• Exercise directions: Please show every line in the entries below that includes the word "NROOM".

• Exercise material:

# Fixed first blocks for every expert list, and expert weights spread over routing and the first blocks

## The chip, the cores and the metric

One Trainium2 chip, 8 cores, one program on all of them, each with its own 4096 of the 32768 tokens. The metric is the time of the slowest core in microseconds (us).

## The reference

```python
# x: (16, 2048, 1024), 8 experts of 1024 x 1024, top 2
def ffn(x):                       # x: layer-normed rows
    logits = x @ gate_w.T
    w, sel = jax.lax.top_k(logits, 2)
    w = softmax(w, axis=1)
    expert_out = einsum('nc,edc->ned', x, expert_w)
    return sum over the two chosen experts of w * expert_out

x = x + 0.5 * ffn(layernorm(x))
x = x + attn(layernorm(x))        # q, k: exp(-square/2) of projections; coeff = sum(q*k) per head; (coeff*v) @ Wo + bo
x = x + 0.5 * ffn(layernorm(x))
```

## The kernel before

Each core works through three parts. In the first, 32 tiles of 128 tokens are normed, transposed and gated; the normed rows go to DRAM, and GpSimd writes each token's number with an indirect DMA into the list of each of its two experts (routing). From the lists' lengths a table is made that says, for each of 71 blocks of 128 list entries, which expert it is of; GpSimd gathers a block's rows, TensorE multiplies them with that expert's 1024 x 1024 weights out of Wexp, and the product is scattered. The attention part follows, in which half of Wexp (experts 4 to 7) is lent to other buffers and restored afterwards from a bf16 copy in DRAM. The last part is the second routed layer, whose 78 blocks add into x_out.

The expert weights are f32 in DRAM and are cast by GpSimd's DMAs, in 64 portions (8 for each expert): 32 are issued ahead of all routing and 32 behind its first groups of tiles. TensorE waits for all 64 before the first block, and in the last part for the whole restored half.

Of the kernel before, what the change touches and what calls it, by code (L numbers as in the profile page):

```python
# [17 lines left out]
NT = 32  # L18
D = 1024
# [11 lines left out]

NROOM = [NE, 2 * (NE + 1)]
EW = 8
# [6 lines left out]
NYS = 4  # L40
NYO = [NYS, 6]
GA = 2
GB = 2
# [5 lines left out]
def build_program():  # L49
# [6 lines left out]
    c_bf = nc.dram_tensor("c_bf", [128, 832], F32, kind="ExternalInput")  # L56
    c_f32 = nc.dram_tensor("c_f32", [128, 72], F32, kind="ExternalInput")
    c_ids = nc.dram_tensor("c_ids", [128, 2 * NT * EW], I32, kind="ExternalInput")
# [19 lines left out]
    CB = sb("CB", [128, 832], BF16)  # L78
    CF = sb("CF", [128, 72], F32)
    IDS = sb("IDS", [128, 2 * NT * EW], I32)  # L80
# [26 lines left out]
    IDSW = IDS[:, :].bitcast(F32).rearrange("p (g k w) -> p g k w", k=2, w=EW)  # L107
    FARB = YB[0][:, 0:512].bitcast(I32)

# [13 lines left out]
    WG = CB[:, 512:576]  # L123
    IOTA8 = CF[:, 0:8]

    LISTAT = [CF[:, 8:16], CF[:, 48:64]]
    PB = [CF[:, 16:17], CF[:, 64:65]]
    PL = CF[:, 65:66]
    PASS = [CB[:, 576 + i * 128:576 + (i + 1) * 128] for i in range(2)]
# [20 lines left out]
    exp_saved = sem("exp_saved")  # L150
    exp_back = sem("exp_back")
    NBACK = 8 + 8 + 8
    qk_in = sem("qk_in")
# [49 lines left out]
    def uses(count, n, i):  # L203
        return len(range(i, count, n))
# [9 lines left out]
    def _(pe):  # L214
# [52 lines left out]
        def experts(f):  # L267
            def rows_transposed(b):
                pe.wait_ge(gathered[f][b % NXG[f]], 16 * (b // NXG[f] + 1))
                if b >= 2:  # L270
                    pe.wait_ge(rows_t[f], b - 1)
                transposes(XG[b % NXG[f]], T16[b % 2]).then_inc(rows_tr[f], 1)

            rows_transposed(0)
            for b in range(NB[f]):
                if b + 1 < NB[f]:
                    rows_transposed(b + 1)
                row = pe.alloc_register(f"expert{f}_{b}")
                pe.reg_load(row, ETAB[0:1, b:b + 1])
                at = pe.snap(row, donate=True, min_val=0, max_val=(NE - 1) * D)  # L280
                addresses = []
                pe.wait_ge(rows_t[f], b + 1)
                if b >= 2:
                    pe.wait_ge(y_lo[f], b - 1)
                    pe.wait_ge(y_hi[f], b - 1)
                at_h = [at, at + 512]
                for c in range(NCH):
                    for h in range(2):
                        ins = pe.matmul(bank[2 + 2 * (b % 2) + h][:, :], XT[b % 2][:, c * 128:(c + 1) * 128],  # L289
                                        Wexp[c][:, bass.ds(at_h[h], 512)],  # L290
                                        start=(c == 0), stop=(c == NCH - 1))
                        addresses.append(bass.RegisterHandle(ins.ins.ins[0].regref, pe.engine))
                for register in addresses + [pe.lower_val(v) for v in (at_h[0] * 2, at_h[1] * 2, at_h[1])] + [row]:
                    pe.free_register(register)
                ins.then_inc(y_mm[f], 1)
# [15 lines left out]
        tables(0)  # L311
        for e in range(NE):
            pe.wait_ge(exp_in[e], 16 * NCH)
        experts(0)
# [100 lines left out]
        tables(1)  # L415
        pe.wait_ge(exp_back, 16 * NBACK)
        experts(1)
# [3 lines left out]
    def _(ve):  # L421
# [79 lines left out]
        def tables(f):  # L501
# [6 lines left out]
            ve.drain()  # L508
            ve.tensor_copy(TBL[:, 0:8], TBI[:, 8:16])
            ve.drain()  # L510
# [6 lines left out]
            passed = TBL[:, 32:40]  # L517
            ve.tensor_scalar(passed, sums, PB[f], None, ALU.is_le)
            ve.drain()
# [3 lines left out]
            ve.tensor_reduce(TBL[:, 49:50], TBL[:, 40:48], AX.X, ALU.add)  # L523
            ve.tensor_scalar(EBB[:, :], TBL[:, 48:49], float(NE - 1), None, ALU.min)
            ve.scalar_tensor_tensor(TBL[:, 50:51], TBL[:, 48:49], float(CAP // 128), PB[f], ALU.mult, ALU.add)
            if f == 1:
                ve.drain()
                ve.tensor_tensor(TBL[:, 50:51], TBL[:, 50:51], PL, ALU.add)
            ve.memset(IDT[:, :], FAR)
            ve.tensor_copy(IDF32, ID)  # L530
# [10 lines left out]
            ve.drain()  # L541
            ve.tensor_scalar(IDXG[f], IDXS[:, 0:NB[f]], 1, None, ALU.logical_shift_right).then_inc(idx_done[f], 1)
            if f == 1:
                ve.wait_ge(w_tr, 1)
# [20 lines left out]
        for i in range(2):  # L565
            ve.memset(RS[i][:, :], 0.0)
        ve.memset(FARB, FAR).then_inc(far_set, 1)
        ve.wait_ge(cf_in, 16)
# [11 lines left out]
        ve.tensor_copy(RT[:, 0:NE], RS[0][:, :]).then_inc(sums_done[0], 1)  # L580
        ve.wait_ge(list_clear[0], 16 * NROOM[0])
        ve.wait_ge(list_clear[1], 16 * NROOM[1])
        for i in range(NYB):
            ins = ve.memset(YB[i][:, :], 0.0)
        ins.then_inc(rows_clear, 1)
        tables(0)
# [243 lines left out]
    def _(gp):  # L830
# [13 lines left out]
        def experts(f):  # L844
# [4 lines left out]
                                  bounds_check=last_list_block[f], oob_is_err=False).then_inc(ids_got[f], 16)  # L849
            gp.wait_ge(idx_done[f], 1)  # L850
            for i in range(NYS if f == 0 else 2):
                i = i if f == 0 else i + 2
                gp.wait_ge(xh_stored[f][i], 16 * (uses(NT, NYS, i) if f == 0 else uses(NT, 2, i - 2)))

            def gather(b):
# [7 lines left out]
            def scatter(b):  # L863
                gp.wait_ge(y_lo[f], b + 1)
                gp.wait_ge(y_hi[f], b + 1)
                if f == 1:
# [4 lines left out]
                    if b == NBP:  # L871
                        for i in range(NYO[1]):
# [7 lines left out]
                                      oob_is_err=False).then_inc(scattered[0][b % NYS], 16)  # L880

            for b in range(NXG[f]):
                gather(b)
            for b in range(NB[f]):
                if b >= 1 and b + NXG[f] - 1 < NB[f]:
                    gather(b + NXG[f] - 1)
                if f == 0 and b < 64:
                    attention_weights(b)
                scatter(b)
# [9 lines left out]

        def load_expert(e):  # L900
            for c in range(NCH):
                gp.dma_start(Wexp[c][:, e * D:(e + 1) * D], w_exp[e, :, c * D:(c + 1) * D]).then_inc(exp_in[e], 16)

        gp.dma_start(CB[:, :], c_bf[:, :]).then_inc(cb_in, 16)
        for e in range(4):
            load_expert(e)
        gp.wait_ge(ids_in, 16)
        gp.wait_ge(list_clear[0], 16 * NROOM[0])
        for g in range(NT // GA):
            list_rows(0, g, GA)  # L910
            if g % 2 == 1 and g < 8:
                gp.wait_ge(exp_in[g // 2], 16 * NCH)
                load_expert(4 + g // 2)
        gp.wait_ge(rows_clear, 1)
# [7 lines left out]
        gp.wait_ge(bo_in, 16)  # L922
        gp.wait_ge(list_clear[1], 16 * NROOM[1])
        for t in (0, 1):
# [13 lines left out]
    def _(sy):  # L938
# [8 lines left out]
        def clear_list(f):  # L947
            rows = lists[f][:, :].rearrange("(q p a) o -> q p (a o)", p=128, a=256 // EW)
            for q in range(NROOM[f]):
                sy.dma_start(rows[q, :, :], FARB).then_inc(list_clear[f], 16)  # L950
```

• Task answer:
NROOM = [NE, 2 * (NE + 1)]
        ve.wait_ge(list_clear[0], 16 * NROOM[0])
        ve.wait_ge(list_clear[1], 16 * NROOM[1])
        gp.wait_ge(list_clear[0], 16 * NROOM[0])
        gp.wait_ge(list_clear[1], 16 * NROOM[1])
            for q in range(NROOM[f]):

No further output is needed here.